* **Requirement**: The listing below holds a line with "- The gain of" and a line with "### Why the". Reproduce those two lines exactly, plus everything between them.
_ _ _ _ _
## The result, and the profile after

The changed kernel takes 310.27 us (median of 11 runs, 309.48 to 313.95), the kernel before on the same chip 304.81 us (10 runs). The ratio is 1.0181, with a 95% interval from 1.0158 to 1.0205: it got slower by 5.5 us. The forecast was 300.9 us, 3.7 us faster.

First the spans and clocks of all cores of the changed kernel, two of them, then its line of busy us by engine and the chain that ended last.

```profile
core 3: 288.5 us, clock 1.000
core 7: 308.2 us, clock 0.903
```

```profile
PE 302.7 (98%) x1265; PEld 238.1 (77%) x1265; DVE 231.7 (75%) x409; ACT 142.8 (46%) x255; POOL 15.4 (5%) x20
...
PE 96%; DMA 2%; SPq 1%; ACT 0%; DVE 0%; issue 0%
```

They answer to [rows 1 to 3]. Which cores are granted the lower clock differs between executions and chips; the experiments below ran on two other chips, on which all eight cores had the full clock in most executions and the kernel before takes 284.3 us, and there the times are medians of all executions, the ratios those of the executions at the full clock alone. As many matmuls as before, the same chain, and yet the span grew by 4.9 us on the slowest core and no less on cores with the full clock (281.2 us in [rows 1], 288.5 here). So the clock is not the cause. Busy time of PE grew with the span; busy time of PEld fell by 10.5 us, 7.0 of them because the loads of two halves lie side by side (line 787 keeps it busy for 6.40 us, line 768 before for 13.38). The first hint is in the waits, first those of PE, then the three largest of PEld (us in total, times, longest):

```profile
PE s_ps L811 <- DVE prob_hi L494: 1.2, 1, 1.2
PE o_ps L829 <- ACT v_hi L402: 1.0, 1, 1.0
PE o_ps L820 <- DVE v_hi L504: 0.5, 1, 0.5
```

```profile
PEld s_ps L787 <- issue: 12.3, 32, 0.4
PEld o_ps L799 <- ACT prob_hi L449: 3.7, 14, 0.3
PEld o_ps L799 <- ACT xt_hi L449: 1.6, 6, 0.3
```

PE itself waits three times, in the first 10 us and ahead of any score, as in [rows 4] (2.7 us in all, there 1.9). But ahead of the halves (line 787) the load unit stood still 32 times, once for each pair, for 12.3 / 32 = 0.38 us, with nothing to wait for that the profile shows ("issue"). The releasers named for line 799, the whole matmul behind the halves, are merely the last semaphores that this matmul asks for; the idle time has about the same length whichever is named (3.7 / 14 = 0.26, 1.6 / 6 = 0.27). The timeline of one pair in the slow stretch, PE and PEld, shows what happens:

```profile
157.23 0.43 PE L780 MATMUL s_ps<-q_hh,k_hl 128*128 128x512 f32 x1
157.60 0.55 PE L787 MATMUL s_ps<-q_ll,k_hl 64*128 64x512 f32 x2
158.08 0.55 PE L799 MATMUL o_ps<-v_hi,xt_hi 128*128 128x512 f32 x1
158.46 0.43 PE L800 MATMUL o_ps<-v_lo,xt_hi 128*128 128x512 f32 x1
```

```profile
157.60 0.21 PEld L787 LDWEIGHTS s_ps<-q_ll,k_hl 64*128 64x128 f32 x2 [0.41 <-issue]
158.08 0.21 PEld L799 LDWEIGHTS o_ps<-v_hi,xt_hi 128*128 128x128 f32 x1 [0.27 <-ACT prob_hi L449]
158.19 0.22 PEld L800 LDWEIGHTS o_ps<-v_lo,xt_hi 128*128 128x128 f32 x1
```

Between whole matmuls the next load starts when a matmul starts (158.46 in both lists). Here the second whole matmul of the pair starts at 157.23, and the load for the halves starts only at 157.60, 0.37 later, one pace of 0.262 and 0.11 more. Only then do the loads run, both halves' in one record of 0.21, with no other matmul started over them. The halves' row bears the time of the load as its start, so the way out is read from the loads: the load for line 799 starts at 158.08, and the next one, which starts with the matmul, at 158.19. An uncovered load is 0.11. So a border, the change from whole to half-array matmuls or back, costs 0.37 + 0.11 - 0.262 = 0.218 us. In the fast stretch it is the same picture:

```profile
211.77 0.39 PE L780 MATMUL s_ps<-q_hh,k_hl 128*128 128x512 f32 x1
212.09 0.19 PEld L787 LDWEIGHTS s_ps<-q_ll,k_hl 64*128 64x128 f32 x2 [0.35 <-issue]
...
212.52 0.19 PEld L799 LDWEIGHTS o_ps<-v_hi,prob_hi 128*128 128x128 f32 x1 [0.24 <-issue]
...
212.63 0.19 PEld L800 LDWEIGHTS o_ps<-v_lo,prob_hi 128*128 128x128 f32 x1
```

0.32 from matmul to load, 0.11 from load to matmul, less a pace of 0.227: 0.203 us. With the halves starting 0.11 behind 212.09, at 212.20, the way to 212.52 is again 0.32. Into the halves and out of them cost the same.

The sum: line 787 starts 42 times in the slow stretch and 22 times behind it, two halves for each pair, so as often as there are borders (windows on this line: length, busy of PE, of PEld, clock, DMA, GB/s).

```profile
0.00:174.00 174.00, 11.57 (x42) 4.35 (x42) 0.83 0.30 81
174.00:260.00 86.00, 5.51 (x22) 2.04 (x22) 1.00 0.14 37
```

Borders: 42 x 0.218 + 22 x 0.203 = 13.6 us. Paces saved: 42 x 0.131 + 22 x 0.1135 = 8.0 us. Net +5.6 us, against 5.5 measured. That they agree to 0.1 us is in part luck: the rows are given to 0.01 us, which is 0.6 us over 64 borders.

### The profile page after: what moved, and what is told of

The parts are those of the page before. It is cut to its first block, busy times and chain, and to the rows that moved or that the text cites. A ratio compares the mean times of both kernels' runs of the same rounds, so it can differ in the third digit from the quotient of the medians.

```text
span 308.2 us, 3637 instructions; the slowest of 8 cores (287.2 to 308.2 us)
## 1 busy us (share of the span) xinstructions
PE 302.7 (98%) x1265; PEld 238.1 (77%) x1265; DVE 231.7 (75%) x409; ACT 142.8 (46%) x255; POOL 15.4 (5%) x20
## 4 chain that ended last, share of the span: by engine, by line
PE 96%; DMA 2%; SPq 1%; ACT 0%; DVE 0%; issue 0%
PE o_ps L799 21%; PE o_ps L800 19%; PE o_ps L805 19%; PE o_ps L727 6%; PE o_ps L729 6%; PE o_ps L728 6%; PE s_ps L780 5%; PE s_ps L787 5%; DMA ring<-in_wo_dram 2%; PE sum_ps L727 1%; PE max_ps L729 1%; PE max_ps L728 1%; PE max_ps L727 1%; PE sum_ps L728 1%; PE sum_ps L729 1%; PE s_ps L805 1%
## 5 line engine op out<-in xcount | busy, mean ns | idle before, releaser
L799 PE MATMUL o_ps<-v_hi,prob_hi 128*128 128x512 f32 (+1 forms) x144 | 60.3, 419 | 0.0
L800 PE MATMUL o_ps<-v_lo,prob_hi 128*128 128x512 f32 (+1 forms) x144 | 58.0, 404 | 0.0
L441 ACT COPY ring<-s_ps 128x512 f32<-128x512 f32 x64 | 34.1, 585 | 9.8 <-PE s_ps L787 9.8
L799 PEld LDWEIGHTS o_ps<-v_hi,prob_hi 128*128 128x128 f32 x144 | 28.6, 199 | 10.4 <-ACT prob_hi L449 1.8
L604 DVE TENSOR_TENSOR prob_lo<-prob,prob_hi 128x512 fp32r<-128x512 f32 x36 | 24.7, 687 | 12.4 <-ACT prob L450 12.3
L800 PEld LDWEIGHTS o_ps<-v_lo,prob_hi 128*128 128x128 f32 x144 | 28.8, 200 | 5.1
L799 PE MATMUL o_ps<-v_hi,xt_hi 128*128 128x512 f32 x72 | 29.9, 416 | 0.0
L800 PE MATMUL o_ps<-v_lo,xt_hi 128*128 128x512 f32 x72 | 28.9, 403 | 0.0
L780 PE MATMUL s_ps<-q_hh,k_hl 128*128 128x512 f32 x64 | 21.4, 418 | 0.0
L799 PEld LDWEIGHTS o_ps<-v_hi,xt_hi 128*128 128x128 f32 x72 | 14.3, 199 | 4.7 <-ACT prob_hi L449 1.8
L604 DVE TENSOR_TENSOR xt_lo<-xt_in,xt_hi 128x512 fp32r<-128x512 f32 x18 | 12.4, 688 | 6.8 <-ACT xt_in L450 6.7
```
_ _ _ _ _
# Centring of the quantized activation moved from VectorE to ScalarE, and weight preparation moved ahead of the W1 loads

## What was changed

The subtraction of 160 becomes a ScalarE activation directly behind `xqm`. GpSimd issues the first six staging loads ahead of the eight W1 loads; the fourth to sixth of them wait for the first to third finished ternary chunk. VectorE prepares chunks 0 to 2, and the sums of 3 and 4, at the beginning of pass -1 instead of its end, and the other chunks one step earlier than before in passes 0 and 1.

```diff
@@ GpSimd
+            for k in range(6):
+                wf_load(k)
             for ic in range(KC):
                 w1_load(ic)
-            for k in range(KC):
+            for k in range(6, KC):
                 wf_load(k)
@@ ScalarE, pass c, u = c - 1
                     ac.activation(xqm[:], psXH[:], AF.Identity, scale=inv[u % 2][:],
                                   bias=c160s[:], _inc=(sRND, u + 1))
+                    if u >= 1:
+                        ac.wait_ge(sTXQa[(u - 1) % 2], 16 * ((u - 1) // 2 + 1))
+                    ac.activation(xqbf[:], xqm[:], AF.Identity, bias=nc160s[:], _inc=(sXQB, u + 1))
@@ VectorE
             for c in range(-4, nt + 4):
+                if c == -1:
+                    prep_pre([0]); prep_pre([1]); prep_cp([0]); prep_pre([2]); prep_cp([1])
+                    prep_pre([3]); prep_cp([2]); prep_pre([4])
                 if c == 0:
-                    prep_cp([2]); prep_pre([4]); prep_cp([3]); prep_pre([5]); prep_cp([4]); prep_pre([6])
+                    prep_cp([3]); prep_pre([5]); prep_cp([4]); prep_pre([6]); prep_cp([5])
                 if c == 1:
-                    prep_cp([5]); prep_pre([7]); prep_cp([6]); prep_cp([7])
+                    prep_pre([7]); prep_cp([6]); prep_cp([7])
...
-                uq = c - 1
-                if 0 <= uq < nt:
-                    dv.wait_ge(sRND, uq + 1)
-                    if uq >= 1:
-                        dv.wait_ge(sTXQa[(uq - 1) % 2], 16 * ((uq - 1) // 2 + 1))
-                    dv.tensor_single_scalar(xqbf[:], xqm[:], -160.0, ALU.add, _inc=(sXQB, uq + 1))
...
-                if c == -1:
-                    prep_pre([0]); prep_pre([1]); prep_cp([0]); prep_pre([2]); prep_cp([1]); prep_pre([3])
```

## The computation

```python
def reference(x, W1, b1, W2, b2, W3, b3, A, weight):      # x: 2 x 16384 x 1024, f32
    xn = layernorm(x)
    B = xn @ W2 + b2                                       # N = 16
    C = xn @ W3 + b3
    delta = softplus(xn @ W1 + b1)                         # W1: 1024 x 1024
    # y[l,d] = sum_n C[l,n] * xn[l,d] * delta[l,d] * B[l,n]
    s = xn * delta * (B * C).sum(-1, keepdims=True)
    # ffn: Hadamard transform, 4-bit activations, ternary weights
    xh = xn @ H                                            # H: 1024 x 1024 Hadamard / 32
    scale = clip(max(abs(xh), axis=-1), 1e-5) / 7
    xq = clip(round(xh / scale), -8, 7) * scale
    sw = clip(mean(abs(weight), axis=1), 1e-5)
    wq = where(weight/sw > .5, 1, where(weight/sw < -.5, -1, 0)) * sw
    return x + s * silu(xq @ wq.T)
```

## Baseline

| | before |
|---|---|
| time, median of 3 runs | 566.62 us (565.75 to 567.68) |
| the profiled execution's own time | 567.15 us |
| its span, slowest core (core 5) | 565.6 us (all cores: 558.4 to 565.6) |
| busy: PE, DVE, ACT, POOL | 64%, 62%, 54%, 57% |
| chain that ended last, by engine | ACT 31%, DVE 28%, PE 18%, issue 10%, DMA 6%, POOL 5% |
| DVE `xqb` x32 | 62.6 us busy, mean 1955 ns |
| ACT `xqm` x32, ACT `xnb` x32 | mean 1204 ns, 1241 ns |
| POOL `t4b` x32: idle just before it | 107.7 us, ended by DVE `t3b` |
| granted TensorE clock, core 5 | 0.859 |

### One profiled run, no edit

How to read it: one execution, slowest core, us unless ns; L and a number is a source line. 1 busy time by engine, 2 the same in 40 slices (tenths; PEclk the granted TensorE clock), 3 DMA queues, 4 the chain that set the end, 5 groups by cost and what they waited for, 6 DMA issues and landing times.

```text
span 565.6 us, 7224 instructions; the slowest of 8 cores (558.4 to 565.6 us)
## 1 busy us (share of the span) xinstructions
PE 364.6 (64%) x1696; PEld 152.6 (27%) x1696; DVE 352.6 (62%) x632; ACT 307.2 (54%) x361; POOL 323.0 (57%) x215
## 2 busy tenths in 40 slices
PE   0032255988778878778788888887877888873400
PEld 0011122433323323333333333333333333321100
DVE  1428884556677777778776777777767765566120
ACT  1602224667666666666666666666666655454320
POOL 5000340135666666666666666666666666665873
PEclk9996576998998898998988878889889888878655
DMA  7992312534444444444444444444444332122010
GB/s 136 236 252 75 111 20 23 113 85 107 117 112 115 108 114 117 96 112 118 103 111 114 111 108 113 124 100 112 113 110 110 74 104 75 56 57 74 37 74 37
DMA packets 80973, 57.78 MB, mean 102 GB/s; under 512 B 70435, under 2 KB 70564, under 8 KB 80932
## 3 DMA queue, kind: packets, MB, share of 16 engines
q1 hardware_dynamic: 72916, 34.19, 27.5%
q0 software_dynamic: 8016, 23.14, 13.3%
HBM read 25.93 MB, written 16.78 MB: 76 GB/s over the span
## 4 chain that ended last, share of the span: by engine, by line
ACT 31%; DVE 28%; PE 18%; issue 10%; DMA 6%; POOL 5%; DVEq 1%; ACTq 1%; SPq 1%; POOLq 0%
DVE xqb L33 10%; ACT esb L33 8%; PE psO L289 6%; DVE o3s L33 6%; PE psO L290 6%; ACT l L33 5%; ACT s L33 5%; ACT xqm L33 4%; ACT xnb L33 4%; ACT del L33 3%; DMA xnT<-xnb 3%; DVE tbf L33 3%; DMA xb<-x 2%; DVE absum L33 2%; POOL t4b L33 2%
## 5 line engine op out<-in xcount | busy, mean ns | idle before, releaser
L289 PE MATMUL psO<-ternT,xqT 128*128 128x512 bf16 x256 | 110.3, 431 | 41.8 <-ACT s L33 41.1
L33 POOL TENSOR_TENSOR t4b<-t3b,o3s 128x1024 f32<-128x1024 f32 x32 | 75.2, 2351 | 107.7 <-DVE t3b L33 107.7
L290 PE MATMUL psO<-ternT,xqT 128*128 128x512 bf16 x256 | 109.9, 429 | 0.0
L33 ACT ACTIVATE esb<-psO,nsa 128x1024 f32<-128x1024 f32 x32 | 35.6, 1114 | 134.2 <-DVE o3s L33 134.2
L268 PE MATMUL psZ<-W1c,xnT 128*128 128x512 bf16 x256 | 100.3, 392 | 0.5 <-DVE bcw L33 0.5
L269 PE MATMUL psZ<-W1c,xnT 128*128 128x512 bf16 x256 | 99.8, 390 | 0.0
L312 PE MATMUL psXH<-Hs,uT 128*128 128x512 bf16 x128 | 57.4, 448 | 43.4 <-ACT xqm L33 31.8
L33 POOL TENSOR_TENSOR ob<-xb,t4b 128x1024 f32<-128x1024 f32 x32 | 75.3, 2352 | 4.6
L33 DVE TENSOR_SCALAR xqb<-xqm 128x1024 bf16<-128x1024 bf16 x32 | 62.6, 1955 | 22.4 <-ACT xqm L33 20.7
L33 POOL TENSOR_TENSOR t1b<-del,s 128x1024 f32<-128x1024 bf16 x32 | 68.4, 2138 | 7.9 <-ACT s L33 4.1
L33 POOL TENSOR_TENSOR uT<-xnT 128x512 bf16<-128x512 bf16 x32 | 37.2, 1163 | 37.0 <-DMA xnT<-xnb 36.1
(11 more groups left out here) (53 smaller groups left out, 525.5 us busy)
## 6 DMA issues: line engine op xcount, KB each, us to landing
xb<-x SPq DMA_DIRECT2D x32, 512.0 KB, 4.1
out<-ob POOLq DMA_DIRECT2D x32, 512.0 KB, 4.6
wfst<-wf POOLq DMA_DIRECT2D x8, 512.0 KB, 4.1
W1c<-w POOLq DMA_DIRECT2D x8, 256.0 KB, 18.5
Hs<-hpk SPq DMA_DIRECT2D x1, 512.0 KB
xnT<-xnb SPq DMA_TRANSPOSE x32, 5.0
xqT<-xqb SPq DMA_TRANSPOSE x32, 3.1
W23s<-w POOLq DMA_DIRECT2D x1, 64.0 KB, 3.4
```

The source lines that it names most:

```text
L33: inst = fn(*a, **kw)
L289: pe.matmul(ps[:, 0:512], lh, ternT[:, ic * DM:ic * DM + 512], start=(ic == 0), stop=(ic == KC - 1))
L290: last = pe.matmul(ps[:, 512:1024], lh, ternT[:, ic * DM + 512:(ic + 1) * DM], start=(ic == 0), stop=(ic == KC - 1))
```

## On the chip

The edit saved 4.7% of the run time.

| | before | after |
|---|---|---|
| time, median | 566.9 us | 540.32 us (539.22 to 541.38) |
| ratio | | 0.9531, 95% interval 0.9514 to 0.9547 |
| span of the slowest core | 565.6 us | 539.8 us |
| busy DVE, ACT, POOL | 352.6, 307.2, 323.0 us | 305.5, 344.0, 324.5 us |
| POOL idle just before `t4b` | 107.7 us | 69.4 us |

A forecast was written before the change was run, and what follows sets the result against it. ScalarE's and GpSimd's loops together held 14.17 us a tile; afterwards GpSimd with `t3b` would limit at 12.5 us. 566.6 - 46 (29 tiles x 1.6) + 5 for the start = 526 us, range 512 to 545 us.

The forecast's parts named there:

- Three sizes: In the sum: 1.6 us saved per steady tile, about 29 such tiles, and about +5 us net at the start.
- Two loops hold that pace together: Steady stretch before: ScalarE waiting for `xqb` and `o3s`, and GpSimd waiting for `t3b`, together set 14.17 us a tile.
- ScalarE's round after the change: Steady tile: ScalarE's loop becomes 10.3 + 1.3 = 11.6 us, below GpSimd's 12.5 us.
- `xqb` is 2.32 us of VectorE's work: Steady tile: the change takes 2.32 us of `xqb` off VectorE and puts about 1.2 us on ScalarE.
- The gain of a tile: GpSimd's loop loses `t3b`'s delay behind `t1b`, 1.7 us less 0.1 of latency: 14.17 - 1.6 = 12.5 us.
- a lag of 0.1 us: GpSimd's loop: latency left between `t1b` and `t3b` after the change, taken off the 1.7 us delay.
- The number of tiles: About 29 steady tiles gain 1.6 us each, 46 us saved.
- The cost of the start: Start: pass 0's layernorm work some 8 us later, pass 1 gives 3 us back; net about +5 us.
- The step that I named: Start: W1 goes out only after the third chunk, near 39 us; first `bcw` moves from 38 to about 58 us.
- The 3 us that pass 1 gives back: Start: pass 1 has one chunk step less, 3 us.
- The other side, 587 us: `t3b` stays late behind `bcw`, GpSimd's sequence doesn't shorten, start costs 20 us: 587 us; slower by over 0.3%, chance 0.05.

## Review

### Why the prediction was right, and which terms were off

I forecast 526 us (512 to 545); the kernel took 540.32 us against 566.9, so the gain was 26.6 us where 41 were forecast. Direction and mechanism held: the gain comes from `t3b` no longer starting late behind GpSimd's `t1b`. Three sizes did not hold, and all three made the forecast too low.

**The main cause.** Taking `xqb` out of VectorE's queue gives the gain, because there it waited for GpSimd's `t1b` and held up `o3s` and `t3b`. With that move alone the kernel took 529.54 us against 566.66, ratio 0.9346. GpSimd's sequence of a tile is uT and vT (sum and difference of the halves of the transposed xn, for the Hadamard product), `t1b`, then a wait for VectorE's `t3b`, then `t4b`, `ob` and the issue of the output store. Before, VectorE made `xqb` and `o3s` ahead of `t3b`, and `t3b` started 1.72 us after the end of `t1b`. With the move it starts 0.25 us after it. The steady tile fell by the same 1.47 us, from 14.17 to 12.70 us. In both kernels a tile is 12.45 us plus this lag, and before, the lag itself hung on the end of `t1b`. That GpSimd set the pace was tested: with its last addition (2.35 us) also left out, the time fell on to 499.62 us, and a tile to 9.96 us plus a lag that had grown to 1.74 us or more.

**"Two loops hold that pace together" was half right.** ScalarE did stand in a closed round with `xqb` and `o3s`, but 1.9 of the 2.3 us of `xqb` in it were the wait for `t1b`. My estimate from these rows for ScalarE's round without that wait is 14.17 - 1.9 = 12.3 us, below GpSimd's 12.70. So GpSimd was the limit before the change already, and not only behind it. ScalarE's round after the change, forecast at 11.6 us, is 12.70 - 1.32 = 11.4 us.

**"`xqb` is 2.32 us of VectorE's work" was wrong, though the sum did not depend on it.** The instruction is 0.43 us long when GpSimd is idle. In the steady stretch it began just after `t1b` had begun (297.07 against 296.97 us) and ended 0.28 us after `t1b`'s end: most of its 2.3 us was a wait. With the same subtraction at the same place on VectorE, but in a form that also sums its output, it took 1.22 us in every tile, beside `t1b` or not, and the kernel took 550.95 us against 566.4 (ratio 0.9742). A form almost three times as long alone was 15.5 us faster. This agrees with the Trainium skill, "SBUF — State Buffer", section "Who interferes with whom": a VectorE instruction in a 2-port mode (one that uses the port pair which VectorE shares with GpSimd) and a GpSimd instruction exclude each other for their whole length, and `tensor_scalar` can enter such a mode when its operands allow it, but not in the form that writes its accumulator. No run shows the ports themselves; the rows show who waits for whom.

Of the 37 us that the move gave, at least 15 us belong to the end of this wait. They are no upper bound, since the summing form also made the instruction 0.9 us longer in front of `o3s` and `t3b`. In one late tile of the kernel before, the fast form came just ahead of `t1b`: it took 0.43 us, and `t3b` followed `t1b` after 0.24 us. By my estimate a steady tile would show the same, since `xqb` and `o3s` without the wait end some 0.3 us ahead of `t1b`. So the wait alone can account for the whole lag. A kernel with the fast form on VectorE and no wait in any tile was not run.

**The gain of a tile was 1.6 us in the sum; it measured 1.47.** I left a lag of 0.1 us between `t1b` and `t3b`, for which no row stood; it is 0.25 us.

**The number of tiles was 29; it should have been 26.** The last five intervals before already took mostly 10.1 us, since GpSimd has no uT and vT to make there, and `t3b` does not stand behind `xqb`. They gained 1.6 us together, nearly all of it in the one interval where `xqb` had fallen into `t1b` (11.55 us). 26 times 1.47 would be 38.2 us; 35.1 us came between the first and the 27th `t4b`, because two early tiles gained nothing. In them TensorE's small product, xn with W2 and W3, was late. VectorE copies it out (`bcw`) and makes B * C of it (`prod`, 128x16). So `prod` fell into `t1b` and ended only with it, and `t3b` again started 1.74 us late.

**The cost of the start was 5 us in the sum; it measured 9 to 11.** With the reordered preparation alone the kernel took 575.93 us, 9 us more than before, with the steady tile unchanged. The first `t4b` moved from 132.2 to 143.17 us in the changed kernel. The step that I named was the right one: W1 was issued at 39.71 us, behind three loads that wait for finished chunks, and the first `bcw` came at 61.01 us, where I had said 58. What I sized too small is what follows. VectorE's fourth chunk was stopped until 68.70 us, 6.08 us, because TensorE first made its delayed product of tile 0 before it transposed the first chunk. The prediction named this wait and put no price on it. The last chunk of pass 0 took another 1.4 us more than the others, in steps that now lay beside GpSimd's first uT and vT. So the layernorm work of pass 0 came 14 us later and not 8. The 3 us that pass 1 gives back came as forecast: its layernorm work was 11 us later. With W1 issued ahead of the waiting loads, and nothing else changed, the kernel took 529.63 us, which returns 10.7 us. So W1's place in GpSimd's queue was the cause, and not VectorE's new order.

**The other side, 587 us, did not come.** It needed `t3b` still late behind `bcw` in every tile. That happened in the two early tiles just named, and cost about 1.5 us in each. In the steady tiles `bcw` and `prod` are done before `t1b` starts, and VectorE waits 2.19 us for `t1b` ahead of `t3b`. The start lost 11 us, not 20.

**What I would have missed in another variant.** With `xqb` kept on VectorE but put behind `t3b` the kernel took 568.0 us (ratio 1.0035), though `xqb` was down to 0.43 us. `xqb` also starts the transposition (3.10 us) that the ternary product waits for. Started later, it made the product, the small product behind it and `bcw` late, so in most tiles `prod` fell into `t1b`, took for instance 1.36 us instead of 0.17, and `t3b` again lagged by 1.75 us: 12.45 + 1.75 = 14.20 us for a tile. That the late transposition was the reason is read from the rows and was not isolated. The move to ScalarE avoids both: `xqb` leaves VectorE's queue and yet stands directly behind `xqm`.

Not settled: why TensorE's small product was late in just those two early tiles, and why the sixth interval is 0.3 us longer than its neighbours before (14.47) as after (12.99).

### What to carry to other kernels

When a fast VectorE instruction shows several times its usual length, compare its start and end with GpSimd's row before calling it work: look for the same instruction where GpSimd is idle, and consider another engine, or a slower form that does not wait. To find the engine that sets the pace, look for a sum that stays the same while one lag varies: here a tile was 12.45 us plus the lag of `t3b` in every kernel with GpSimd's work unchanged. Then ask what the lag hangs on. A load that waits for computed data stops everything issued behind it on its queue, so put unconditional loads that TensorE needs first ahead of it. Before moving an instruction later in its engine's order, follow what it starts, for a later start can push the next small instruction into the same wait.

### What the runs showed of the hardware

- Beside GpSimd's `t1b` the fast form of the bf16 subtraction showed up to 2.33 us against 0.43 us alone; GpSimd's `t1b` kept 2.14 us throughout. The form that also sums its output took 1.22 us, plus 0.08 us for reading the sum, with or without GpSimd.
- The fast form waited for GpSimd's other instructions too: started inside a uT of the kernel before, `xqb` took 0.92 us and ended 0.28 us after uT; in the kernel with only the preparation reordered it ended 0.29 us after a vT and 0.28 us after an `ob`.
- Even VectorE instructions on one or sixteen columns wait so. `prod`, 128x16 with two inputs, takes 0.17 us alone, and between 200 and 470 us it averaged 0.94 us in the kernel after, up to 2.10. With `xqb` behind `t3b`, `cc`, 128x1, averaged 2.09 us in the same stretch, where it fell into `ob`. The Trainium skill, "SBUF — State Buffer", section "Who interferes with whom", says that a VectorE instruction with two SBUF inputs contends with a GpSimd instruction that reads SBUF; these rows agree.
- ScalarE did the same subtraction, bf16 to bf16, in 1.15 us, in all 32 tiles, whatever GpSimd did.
_ _ _ _ _
* **Result for this task**:
- The gain of a tile: GpSimd's loop loses `t3b`'s delay behind `t1b`, 1.7 us less 0.1 of latency: 14.17 - 1.6 = 12.5 us.
- a lag of 0.1 us: GpSimd's loop: latency left between `t1b` and `t3b` after the change, taken off the 1.7 us delay.
- The number of tiles: About 29 steady tiles gain 1.6 us each, 46 us saved.
- The cost of the start: Start: pass 0's layernorm work some 8 us later, pass 1 gives 3 us back; net about +5 us.
- The step that I named: Start: W1 goes out only after the third chunk, near 39 us; first `bcw` moves from 38 to about 58 us.
- The 3 us that pass 1 gives back: Start: pass 1 has one chunk step less, 3 us.
- The other side, 587 us: `t3b` stays late behind `bcw`, GpSimd's sequence doesn't shorten, start costs 20 us: 587 us; slower by over 0.3%, chance 0.05.

## Review

### Why the prediction was right, and which terms were off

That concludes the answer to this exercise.